Rigel alzò gli occhi da me e serrò la mandibola. Piantò le pupille sugli

sguardi di Dalma e Asia - e di un uomo che non avevo mai visto - e con

timbro lapidario sibilò: «Fuori».

Ci fu un lungo istante di silenzio ma non alzai gli occhi. Dopo un po’

sentii il rumore dei loro passi, quando lentamente uscirono.

Anna mi si avvicinò.

«Nica…»

Il suo palmo si posò sul mio viso. Ne sentii il calore sulla guancia. Era il

mio letto quello, era la mia camera. Non ero più al Grave. Realizzai che ciò

che mi aveva trattenuta prima erano solo le coperte che qualcuno mi aveva

rimboccato troppo strette.

Non c’erano cinture né maglie di metallo.

«Nica,» sussurrò Anna con voce disperata, «va tutto bene…»

Il materasso si abbassò sotto il suo peso, ma io non riuscii a lasciare il

polso di Rigel. Lo strinsi finché le dita di Anna non scivolarono

delicatamente dentro le mie e non mi convinsero a mollare la presa.
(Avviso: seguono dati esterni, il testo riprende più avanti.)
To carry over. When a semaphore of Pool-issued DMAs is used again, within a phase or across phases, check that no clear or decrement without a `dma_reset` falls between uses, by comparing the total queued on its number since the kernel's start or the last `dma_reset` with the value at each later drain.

Mi carezzò piano la testa, e io sentii i passi di Rigel allontanarsi: quando

alzai gli occhi per cercarlo vidi solo la porta della stanza che si chiudeva.

«C’è un dottore di là.» Anna mi guardò scossa. «L’abbiamo fatto venire

non appena sei arrivata a casa… Vorrei che ti visitasse. Potresti avere due

linee di febbre e sentire qualche capogiro… Ti ho cambiato i vestiti, ma

forse hai ancora freddo…»

«Mi dispiace», la interruppi in un sussurro spento.

Anna smise di parlare. Mi guardò a labbra socchiuse e io non riuscii a

sostenere i suoi occhi.

Mi sentivo vuota, rotta e difettosa. Mi sentivo distrutta.

«Avrei voluto essere perfetta», confessai. «Per te. Per Norman.»